Adventurer name: Cliff Claven

(Sorry for the Obscure Cheers reference)

Classic Final Jeopardy answer: Who are three people who have never been in my kitchen
 

Oh man...

I'm currently playing a Star Wars game. It's online with some old, old friends. I love hanging out with them. But the need to roll dice for every damn thing. Every. Damn. Thing. And the discussions that go on before the rolling. And, because is FFG Star Wars, there's all the discussion afterwards about what to do with all the threat/advantage/despair/triumph. Arrrrrggggghhhhhhh!

Sorry, rant over.
 

What situations is it useful for?
Any situation where it might provide information of a weakness, be it combat, social, or magical conflict.
Any time where knowing the right fact about a subject enable better planning.

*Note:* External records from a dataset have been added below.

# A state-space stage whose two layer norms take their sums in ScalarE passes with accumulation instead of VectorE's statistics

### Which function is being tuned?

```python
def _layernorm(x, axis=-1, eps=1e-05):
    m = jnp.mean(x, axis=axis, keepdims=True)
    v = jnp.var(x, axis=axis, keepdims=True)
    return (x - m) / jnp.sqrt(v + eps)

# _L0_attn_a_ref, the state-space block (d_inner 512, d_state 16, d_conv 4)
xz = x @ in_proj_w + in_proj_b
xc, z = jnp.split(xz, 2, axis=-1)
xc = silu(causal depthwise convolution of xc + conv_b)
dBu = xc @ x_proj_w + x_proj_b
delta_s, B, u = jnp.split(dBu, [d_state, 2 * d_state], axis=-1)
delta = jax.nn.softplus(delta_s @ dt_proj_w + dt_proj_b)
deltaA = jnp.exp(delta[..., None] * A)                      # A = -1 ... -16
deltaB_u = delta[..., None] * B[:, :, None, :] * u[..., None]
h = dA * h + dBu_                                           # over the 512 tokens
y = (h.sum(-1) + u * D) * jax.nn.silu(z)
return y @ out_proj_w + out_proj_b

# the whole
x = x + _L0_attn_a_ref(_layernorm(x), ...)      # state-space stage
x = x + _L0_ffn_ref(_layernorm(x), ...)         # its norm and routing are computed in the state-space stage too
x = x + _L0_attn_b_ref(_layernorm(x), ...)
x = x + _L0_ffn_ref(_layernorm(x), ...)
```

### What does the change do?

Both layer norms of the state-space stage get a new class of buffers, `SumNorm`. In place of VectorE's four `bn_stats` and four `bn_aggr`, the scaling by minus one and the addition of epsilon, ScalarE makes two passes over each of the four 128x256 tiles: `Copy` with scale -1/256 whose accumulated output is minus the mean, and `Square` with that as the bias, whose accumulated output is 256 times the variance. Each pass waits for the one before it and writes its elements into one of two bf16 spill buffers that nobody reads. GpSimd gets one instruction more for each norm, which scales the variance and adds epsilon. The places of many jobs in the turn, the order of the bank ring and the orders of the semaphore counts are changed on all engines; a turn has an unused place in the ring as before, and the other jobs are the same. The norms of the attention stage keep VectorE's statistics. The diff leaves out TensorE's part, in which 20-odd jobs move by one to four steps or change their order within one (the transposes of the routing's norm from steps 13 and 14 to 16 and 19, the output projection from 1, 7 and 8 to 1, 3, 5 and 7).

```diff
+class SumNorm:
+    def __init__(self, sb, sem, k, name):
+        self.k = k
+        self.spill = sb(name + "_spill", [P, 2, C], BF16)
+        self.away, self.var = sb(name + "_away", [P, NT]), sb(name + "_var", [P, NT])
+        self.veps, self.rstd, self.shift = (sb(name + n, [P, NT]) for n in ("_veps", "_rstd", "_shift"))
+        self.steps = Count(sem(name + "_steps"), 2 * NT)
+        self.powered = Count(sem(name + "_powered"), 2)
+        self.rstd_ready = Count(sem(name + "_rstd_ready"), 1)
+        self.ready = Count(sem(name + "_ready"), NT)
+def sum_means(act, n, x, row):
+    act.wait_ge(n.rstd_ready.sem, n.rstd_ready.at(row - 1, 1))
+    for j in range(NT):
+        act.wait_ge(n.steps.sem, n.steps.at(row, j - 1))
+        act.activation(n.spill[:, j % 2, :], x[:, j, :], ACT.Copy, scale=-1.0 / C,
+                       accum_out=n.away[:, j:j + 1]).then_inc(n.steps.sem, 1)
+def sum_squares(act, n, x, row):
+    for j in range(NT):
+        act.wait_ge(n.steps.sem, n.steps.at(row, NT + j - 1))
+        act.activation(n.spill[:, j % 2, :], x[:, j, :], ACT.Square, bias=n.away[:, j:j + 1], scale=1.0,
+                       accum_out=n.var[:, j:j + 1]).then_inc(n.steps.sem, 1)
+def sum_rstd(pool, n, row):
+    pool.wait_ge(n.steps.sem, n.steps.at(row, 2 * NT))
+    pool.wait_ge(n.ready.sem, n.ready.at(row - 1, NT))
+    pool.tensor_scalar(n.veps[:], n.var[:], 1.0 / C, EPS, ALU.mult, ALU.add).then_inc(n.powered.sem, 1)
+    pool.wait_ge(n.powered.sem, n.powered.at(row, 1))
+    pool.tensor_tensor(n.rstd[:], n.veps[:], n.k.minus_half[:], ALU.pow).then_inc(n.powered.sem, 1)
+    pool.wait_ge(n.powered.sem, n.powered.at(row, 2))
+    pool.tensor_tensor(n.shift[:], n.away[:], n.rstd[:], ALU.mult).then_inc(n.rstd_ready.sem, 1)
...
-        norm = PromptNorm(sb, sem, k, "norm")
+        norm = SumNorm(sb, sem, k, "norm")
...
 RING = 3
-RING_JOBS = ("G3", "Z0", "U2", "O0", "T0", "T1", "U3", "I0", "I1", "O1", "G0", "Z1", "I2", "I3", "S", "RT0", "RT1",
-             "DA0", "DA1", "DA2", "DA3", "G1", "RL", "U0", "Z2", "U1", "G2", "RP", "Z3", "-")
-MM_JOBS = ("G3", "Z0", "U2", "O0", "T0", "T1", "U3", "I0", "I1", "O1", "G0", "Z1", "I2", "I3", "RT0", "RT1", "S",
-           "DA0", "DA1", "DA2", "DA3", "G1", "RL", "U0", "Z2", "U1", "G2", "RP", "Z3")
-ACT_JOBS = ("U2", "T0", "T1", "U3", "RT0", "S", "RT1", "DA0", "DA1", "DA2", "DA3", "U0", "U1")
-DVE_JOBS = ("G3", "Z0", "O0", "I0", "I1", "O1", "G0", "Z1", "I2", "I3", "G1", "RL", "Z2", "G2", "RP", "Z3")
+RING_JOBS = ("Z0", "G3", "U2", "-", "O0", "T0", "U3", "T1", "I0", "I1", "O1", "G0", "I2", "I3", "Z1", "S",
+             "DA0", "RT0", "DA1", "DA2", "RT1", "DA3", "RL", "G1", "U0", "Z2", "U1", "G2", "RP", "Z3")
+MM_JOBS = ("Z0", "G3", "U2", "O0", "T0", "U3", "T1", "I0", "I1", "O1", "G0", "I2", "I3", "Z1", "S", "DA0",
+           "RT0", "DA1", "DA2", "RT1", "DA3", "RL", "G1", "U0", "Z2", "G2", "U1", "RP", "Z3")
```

I would use it as a form of self-help fairly often.
I also have allowed Trivia/Lore rolls to define something about undefined lore, again, starting in Burning Wheel, but expanding to many other games.
Can it ever be used for more than 'trivial' benefit? Can it be highly effective?
It's the same as help from another player in Burning Wheel; in the absense of a trivia rule à la BW's FoRKs, I often allow a success on the knowledge roll to be self-help. In 2d20 Dune or Star Trek, it's a preparatory action to create a temporary trait to reduce the difficulty of the main action... Similarly in Firefly or MHRP, or in Fate.
For GM's how would it help you for players to use it?
It shifts successes a good bit... It makes for richer play... And meaningful choices about which skills to invoke and how to shade the narration and derive failure stakes based upon that choice...
 



I fine Common Knowledge and such useful when players MIGHT have picked up snippets of info, but it’s not at the top of their head, like about a space station in the region that they haven’t visit. The better the roll, the more info and details.